According to the latest U.S. Census data, 17.4% of Floridians have no health insurance coverage (and as high as 27% in Miami-Dade County). (Health Insurance Coverage: 2001, Bureau of the Census) That is approximately 2.7 million Floridians. Among those without insurance, recent surveys show that high cost is the primary factor. 74% of the uninsured say that health coverage is just too expensive. (Health Care in the Sunshine State: 2001, FHA, 115)

The problem of uninsured citizens places greater pressures on Florida’s emergency medicine and trauma system. Those without adequate coverage often know that federal and state law mandate that care be provided in hospital emergency departments.
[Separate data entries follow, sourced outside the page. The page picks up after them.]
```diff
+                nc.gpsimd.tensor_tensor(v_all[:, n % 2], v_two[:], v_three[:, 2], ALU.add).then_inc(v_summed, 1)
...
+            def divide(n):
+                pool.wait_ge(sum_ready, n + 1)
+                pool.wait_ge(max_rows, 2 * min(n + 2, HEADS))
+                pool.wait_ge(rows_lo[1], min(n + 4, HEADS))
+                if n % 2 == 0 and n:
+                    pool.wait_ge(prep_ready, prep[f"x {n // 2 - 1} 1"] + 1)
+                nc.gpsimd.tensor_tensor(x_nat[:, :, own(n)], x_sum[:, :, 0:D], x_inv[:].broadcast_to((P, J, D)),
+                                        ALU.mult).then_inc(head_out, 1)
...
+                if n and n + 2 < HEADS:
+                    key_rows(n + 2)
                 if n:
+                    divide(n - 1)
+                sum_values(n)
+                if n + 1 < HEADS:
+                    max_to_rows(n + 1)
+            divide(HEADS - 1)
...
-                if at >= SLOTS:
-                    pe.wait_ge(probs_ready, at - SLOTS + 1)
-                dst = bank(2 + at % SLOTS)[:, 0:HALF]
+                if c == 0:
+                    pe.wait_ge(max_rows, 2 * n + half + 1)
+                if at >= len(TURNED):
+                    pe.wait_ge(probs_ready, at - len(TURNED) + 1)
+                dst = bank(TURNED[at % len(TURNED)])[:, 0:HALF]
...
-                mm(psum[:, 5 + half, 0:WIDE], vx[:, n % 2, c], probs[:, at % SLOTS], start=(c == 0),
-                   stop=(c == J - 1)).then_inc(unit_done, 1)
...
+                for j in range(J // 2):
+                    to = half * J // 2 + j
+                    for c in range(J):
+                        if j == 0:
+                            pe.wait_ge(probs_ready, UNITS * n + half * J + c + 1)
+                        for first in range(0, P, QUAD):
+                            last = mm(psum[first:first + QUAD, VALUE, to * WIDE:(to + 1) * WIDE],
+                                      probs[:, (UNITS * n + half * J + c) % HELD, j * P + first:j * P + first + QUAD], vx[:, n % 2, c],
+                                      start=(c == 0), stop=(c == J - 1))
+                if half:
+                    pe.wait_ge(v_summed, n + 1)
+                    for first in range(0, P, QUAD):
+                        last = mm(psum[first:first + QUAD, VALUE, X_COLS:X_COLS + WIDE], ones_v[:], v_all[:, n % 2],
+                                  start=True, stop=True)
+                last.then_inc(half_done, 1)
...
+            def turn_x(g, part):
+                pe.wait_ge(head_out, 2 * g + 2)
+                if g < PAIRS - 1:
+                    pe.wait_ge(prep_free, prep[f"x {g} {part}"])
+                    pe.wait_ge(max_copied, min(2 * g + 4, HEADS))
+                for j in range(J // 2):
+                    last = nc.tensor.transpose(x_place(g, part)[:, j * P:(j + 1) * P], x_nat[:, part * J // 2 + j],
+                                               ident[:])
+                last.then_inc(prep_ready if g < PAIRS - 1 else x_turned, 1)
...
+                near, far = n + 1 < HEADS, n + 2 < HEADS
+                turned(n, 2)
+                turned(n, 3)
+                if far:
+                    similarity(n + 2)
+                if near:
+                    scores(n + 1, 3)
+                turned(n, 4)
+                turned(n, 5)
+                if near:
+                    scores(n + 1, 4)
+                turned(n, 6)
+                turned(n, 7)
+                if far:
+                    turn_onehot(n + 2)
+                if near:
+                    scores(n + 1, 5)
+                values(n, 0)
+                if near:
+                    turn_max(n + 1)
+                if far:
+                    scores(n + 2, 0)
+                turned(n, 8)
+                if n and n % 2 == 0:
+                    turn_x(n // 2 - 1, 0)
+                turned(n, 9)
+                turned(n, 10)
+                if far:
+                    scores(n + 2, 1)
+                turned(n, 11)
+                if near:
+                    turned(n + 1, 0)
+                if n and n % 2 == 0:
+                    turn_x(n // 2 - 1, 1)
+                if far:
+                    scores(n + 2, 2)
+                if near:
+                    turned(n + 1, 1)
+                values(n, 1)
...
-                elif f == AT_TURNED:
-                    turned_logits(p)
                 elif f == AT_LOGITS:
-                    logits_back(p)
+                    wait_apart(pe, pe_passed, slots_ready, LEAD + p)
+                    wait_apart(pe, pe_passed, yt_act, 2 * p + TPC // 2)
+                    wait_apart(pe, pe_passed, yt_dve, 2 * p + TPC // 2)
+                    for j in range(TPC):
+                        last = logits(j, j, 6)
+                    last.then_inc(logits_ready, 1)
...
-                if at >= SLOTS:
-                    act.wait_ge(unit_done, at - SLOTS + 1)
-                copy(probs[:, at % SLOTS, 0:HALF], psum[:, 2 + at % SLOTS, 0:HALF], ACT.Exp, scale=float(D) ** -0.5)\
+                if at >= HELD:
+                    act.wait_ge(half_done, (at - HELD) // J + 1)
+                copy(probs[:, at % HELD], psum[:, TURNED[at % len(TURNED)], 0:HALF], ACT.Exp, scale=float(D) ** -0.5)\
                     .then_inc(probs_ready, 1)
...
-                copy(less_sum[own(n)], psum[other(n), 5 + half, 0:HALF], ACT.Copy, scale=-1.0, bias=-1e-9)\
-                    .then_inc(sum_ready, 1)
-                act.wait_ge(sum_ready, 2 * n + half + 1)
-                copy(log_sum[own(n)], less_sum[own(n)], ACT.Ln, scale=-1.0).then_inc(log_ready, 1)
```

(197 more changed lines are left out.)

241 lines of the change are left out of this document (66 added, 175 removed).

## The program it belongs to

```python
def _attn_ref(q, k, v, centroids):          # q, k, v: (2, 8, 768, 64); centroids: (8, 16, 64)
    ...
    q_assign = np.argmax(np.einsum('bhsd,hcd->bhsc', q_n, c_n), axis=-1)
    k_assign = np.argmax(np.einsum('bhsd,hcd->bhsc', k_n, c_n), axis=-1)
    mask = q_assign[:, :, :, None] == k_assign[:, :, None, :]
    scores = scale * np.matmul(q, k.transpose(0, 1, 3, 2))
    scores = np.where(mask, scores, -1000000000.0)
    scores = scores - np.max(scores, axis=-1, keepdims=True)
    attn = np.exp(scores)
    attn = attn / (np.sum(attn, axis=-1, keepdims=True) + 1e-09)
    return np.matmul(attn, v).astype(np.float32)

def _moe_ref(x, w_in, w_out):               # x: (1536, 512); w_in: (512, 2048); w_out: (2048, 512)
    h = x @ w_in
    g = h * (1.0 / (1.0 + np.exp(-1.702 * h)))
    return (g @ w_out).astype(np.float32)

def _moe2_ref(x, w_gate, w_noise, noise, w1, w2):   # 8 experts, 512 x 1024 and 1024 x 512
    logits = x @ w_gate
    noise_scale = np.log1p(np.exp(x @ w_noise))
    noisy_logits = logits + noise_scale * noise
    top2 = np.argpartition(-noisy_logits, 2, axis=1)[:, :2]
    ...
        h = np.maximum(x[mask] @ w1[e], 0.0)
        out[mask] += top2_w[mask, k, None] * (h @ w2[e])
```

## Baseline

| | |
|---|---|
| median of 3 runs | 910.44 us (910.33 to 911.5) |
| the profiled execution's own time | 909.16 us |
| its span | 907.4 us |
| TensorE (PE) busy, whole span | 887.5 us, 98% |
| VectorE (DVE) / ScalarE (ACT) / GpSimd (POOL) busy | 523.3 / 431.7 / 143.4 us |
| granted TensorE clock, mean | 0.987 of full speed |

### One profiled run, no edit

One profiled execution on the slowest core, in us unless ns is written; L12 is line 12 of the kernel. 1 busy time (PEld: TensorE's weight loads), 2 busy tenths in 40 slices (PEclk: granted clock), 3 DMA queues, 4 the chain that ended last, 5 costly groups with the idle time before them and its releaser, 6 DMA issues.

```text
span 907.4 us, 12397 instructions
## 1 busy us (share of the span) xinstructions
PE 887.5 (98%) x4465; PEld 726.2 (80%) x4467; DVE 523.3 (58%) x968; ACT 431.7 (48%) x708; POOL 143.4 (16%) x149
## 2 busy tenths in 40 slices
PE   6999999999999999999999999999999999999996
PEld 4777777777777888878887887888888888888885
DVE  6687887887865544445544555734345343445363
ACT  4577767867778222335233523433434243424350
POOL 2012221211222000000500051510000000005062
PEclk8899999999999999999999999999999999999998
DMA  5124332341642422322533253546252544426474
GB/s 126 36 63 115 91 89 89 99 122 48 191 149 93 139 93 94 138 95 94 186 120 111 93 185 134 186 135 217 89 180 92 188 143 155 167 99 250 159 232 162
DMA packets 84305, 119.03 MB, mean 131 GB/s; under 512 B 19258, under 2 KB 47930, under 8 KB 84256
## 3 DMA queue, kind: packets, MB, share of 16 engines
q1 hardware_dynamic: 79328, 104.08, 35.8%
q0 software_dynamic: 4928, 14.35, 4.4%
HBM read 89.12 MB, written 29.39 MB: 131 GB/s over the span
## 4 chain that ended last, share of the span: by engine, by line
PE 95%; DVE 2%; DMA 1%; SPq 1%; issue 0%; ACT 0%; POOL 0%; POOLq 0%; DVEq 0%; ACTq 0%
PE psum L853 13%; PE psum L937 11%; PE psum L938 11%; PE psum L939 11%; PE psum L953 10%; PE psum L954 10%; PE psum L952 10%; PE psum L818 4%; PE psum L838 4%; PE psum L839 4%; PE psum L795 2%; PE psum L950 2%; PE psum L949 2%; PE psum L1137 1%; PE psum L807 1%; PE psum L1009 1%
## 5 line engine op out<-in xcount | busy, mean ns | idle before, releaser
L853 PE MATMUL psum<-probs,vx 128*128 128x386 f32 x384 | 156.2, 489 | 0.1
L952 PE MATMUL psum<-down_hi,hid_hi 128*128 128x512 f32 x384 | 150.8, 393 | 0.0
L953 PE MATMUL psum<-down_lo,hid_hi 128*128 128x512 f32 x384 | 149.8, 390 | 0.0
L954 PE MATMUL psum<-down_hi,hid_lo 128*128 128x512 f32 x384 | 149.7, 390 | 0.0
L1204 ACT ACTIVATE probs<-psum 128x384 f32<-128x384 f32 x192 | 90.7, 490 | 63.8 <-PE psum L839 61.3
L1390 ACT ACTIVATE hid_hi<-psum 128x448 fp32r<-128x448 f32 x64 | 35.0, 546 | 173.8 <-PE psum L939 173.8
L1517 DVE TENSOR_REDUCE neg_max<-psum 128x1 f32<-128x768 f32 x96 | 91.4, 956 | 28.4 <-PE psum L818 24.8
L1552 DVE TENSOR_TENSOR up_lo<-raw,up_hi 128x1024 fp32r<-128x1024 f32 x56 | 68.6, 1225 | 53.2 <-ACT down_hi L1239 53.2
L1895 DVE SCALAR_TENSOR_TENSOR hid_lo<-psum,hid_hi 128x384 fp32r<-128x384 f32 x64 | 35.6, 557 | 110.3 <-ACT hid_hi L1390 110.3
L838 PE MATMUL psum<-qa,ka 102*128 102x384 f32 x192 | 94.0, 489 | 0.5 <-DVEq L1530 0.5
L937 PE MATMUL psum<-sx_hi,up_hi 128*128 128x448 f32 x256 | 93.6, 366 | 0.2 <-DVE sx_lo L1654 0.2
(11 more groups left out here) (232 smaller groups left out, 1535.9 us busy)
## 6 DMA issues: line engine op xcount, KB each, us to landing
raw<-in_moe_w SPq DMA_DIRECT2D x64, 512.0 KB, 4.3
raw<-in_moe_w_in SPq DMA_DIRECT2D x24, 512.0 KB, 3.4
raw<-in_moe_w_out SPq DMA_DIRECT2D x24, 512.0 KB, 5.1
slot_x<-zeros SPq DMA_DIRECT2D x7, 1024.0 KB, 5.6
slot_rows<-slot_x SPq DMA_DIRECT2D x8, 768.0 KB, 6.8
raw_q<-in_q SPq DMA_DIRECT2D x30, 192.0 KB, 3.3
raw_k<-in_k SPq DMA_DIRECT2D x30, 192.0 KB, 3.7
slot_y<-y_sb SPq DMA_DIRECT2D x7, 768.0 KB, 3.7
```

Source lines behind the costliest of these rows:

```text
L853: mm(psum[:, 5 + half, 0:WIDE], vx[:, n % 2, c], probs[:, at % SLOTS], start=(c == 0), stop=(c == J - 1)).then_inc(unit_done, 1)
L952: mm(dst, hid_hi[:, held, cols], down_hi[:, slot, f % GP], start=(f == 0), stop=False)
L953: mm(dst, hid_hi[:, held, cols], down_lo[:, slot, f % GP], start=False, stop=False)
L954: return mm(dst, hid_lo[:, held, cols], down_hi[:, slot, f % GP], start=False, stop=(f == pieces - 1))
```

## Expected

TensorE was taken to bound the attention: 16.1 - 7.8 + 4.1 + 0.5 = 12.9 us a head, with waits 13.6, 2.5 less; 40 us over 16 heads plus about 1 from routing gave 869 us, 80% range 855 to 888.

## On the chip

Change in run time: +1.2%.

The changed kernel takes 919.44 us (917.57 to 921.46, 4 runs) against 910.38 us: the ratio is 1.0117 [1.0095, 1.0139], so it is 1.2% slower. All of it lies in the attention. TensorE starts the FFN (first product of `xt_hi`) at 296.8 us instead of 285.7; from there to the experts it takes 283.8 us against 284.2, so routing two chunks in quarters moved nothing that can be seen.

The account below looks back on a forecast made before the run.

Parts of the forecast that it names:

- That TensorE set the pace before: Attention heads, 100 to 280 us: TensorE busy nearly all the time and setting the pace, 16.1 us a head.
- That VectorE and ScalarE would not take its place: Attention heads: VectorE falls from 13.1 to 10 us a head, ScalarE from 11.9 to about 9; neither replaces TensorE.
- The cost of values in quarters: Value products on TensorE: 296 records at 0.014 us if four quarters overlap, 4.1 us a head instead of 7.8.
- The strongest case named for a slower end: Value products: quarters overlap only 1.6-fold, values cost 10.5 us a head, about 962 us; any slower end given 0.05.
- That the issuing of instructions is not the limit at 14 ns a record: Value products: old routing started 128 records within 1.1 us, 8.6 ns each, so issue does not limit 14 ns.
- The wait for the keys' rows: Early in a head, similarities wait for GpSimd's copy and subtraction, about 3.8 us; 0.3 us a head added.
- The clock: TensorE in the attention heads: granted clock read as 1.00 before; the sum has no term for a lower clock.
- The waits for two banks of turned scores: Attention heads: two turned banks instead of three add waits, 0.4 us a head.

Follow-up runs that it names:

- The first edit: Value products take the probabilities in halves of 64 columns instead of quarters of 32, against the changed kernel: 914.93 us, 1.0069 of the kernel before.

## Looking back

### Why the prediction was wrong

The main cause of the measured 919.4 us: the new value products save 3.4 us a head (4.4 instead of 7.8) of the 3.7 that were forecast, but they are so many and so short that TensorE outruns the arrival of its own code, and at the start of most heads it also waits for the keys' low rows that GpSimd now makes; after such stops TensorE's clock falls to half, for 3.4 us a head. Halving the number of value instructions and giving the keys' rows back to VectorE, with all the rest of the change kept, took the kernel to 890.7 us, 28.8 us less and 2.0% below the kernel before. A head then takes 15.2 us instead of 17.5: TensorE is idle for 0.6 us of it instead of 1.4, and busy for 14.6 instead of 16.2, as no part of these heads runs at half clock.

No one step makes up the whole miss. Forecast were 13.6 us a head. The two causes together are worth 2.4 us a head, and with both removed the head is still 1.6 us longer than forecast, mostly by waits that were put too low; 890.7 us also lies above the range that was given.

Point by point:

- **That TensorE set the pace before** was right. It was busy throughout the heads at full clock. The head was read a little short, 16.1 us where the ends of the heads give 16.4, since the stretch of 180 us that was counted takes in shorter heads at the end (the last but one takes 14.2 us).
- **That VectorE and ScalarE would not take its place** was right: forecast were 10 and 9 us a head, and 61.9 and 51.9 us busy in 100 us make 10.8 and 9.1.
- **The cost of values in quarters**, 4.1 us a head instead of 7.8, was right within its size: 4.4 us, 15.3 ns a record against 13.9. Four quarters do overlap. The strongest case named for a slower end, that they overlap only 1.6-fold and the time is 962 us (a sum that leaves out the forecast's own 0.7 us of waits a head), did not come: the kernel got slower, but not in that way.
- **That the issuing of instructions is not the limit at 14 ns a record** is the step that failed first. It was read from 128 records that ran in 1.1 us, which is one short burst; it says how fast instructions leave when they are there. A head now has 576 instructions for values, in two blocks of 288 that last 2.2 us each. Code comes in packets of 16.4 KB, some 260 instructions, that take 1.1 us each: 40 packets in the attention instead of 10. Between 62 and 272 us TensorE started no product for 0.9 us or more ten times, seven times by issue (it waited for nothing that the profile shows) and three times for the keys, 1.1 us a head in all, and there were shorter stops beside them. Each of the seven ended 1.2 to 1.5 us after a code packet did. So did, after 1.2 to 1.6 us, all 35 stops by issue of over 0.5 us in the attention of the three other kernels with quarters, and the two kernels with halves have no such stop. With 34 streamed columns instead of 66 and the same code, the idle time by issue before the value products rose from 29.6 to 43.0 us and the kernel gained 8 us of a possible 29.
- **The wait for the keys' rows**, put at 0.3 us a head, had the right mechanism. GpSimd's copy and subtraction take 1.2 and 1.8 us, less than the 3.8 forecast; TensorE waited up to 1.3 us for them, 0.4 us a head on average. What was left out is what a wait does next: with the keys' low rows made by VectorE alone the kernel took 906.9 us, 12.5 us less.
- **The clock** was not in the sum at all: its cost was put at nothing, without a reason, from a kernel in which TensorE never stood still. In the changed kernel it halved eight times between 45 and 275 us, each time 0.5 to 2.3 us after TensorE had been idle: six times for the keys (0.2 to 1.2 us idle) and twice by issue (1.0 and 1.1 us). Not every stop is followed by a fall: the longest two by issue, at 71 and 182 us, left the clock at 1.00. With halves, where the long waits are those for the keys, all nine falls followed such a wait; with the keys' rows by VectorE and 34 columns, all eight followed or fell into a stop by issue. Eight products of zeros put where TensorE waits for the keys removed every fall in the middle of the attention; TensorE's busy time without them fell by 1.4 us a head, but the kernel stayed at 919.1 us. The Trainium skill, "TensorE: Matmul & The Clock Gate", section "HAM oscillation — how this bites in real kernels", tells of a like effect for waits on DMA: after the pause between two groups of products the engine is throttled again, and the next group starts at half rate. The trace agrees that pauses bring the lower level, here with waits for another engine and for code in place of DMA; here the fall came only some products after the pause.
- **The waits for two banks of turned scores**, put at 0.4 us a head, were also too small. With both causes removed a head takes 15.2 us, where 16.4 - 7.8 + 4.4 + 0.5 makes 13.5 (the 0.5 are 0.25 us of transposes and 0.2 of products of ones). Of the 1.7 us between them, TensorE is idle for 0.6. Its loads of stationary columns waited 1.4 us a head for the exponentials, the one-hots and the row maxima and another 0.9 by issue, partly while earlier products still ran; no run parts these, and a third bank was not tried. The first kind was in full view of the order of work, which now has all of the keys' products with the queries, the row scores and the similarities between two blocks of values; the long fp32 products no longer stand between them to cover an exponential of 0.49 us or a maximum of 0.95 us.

The emergency care safety net comes with a price. In 1999, Florida’s hospitals absorbed $1.2 billion in costs associated with treating uninsured patients. For emergency department physicians, this also translates into significant financial losses. A recent, unpublished study from the University of South Florida indicates that physicians receive no compensation for 31.2% of all visits to Florida’s emergency departments (when calculated using total charges). With Florida’s emergency physicians treating more than 6 million patients a year, this means that approximately 1.87 million of those patient visits go uncompensated.

The Florida College of Emergency Physicians believes it is important for emergency physicians to be involved in the discussion of any health insurance initiative, since the emergency medicine represents the primary source of health care for the uninsured. FCEP stands ready to work with policy makers, health care providers, insurers, employers and other constituency groups to craft a workable solution to Florida’s uninsured problem.